Propicia este acercamiento sensorial al largometraje que la protagonista sea sorda. Curiosamente la que no oye y no habla (no por disfunción sino por incapacidad para asumir esta práctica) será la que mejor y más rotundamente transmita sus sentimientos, negando pues la premisa que la incapacidad de convertir nuestra percepción del mundo en palabras reduzca la existencia del mismo para los que nos rodean. Espeluznante por tajante y categórico que la única palabra que será capaz de aludir sea “no” en un momento determinante en el largometraje. El marido, a su vez, adolecerá de una especie de tic nervioso en el ojo derecho, que limitará su capacidad no tanto de observación pero sí de concentración de la situación familiar. Ambos personajes están perfectamente defendidos por sus intérpretes, destacando por su sutileza y ferocidad silenciosa un enorme Brían Flynn O’Byrne, realmente aprehensivo en los momentos compartidos en pantalla con el mayor de sus hijos (Ian Nelson).

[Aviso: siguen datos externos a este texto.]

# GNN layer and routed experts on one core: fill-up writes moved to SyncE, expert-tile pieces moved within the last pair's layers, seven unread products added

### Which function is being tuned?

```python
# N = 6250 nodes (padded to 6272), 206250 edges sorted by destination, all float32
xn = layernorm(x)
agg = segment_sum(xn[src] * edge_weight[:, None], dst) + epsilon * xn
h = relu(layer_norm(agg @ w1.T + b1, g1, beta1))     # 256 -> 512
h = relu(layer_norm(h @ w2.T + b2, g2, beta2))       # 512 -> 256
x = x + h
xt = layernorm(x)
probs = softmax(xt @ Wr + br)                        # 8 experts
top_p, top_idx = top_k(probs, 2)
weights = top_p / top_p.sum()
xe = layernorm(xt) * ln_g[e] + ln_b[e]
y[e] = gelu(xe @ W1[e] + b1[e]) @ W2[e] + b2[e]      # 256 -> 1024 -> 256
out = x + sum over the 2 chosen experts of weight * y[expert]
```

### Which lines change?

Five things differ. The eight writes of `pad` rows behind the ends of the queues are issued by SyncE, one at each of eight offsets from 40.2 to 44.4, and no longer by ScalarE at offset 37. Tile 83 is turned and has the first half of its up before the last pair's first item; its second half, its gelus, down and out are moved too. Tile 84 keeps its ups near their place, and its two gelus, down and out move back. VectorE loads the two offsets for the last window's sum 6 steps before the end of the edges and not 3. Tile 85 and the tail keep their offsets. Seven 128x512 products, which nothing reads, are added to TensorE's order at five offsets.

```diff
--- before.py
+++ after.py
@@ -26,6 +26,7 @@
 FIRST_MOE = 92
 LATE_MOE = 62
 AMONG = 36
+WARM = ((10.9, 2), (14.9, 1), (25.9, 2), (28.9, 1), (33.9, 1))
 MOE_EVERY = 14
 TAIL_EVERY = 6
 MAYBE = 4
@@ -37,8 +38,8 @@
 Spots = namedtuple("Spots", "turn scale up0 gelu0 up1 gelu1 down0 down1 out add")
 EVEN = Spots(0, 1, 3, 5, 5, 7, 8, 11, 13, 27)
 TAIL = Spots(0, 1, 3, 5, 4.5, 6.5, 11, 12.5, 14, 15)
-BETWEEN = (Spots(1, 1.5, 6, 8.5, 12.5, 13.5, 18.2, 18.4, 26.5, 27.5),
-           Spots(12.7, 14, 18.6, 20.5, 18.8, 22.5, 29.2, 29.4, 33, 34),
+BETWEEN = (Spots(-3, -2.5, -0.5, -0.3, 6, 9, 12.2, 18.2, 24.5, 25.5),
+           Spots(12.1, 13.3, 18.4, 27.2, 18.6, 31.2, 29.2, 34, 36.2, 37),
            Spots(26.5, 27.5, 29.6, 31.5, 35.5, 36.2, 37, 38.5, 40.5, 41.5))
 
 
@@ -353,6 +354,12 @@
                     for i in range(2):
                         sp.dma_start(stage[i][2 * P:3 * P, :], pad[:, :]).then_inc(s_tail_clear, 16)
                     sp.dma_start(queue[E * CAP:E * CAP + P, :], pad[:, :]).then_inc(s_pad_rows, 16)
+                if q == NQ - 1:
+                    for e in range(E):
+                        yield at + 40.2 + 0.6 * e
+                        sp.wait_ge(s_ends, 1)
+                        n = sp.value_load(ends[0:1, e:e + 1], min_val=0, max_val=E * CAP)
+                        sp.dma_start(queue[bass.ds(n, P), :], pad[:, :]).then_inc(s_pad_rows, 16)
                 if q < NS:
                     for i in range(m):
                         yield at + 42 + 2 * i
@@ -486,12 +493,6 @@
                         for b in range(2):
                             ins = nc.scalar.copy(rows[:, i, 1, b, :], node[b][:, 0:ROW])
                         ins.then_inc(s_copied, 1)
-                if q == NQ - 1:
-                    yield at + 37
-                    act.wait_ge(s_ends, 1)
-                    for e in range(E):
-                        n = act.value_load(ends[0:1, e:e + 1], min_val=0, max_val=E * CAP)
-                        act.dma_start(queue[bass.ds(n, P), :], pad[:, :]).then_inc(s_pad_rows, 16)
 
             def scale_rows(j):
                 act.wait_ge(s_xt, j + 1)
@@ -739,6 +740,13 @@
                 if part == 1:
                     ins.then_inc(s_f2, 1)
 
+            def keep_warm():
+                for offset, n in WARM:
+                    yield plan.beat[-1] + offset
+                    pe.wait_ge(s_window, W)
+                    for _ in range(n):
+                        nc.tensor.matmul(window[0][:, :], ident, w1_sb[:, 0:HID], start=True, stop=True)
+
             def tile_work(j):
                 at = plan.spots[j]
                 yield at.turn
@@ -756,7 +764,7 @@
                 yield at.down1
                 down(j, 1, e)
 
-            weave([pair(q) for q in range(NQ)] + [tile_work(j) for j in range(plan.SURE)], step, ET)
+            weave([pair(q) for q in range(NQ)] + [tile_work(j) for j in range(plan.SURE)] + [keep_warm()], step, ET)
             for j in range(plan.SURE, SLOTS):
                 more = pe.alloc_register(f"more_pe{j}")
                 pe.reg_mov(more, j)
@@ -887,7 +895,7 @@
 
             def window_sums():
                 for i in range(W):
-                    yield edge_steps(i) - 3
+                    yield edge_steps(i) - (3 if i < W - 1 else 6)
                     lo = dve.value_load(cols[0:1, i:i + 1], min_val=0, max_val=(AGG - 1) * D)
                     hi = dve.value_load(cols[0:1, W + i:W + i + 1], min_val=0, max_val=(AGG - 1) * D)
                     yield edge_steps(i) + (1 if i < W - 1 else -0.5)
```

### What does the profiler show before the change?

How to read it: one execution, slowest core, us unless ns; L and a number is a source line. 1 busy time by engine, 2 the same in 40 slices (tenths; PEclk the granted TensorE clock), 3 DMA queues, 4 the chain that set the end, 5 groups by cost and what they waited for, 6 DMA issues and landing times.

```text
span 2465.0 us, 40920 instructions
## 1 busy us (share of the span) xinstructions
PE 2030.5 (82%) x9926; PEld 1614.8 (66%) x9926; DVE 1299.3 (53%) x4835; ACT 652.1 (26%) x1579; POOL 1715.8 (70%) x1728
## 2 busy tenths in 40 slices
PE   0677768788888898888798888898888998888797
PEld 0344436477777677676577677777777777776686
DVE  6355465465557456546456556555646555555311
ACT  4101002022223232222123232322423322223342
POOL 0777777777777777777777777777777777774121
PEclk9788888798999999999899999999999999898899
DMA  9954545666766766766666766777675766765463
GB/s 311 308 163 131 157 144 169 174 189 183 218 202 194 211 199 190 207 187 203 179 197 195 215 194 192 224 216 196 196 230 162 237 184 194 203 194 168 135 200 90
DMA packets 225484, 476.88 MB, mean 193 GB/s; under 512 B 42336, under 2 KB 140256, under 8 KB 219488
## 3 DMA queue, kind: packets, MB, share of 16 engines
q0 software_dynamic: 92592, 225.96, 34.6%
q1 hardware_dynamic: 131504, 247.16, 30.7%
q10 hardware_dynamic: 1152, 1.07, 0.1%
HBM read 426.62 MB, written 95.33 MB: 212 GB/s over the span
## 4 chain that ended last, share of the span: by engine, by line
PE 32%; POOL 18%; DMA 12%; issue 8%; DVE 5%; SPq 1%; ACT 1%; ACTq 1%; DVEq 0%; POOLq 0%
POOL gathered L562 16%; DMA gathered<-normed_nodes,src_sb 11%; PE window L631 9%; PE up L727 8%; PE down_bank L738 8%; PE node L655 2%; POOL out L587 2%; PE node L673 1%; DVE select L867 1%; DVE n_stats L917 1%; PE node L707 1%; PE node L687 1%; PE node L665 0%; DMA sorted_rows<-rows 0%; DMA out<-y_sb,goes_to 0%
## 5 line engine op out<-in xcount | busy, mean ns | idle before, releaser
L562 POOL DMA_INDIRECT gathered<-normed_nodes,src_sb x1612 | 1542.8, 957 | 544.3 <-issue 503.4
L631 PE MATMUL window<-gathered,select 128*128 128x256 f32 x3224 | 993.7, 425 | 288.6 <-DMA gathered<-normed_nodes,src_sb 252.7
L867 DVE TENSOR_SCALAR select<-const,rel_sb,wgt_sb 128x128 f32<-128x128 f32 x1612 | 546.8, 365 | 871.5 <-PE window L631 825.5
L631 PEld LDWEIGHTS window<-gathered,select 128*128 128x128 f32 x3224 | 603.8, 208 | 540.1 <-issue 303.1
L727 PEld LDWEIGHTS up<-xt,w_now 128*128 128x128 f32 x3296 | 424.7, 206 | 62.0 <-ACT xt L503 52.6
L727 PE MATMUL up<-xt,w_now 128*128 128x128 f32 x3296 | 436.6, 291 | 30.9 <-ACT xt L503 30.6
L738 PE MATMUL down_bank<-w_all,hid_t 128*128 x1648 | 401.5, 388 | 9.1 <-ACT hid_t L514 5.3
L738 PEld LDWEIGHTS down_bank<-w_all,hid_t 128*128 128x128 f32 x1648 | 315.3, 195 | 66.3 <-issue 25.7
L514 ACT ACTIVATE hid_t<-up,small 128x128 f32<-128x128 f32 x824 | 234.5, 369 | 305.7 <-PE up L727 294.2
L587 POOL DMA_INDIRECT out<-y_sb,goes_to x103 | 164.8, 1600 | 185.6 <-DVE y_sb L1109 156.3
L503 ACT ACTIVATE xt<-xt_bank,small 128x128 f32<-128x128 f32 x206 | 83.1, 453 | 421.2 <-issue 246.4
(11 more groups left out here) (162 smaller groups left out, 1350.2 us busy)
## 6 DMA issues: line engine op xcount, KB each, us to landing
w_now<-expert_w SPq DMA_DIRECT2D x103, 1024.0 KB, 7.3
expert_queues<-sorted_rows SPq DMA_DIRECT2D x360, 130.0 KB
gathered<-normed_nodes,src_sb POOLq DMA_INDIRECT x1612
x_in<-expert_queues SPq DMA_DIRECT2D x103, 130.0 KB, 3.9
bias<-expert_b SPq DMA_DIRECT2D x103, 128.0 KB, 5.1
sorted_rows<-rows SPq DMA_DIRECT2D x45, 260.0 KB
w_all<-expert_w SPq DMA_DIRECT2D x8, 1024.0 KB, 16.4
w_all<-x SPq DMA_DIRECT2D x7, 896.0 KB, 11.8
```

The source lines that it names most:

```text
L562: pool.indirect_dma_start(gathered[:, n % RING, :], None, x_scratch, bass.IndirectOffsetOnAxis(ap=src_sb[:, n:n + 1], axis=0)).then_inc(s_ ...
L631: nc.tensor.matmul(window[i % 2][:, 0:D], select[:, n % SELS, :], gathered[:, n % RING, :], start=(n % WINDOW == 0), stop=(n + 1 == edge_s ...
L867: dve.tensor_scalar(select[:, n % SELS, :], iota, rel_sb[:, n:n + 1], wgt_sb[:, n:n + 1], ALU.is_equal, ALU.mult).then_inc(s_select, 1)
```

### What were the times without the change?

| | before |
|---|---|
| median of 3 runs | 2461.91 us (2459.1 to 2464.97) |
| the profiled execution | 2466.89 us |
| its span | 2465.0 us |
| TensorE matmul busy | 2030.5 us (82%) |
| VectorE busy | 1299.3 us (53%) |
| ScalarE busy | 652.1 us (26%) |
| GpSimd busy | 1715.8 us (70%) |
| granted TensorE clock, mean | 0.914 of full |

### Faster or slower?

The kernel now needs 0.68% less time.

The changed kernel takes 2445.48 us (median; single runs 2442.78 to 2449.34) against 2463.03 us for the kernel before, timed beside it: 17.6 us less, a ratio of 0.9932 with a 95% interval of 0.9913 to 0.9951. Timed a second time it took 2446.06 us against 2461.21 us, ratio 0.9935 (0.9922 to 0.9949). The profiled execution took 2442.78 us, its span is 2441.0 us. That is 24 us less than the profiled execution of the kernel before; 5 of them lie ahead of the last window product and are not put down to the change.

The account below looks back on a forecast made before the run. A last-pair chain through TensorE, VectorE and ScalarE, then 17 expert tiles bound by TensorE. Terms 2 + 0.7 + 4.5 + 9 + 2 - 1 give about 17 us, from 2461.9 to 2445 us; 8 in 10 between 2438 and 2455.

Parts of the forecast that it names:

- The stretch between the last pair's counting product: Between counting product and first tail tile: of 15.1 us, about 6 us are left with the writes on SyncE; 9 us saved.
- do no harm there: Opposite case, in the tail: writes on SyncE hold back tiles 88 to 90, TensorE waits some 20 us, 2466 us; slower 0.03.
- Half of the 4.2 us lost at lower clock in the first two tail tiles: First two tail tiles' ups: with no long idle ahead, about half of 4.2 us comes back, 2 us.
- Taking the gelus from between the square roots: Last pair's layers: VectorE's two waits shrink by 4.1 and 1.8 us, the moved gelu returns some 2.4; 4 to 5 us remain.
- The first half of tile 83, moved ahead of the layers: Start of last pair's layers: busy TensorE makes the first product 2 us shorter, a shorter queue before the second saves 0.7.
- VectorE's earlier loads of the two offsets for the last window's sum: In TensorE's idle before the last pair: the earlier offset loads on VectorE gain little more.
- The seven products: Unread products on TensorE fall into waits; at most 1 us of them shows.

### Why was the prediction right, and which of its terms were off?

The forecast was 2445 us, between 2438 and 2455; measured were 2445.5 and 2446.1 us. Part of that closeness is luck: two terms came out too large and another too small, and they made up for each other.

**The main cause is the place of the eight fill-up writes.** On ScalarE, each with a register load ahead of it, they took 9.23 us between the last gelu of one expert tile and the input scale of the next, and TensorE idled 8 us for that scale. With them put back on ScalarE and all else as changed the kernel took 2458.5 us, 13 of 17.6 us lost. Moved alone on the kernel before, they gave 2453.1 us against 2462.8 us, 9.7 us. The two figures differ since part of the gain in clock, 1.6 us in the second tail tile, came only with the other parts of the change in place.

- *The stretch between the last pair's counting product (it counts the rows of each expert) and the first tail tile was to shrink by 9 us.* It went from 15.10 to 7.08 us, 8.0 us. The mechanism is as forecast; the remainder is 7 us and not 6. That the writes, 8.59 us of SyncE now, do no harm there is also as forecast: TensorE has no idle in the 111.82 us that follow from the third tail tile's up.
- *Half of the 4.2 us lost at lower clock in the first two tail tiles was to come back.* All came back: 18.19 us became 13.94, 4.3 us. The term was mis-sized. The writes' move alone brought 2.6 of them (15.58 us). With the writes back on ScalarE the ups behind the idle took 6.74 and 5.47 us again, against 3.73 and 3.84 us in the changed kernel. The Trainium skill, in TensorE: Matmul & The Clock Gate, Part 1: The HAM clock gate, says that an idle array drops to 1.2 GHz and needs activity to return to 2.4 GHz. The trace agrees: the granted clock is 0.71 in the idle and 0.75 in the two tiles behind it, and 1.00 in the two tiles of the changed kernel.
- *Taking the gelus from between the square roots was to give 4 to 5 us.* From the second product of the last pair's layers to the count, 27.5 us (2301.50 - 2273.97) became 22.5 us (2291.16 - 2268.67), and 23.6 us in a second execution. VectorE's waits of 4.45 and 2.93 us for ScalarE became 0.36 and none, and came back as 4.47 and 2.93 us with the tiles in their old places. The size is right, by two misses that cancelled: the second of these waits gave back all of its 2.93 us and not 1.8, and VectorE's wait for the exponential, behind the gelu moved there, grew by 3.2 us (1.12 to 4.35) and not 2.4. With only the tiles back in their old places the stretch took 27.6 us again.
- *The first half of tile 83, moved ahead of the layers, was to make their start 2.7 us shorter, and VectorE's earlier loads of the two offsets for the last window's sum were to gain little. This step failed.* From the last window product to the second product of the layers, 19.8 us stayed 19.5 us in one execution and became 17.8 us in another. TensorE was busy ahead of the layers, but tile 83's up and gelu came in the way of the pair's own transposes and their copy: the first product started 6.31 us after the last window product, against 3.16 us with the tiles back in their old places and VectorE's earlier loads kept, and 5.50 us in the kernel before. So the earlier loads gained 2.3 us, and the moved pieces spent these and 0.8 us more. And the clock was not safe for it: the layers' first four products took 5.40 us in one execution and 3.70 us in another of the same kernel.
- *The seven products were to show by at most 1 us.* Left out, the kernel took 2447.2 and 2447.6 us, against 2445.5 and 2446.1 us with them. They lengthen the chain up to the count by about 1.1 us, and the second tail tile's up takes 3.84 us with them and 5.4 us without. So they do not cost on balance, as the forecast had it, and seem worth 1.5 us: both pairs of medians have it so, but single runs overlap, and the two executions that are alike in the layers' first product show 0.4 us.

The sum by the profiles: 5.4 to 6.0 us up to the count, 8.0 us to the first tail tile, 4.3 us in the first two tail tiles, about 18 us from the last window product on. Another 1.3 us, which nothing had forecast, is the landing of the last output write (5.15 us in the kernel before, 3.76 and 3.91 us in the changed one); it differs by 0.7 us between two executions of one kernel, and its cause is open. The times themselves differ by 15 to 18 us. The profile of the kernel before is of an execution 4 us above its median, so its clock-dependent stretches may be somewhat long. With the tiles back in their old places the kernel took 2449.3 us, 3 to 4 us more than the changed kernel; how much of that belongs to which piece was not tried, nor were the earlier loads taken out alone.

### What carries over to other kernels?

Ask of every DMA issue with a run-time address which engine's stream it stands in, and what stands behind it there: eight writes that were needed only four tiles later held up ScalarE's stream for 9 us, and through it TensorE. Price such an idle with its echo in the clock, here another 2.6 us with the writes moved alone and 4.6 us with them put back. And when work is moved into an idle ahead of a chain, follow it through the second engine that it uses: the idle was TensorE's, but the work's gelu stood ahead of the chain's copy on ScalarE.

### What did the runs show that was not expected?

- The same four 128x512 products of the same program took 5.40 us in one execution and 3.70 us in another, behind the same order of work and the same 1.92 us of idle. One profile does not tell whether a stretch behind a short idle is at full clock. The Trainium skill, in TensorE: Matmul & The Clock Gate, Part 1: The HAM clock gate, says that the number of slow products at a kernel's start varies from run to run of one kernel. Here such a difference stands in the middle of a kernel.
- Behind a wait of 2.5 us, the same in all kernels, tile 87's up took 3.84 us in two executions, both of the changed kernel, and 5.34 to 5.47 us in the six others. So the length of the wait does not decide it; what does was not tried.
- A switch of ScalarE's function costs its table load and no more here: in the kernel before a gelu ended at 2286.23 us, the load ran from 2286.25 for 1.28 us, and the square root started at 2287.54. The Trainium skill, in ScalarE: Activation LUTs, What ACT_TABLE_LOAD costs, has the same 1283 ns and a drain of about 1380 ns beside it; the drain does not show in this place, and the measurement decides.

Para terminar, destacar el rigor de Andrea Pallaoro en articular su punto de vista sin juicios morales de ningún tipo, mediante la observación de la que participamos los espectadores. Priorizando y unificando todos los elementos cinematográficos de un modo extremamente naturalista y sin concesiones condescendientes hacia la voluntad (común en muchos directores noveles) de imponer su discurso al largometraje en lugar de dejar que este fluya de (y en) él. Sin renunciar por ello a que nos fijemos y disfrutemos de su estilo simbólico y compuesto por constantes ideogramas, que representan a los personajes (sus ideas y relaciones) sin palabras que los signifiquen.
Sin duda nos encontramos ante una película excepcional, precisamente por lo inusual e insólito no tanto de sus pretensiones, sino de la plena consecución de las mismas. Pallaoro ha logrado demostrar cómo es posible adaptar un clásico sin someterse a su contenido ni formato, armonizando la atemporalidad de la obra original con la de su propio discurso cinematográfico.
La película me parece excelente. En verdad pocas películas nos invitan a la reflexión como ésta. De principio a fin nos mantuvo muy entretenidos intentando adivinar que era lo que seguía. me agradó la manera como terminó dejando a cada expectador la posibilidad de sacar sus propias conclusiones. Me queda una gran duda ¿que tanto se quiso exponer en la película el tema tabú del insesto?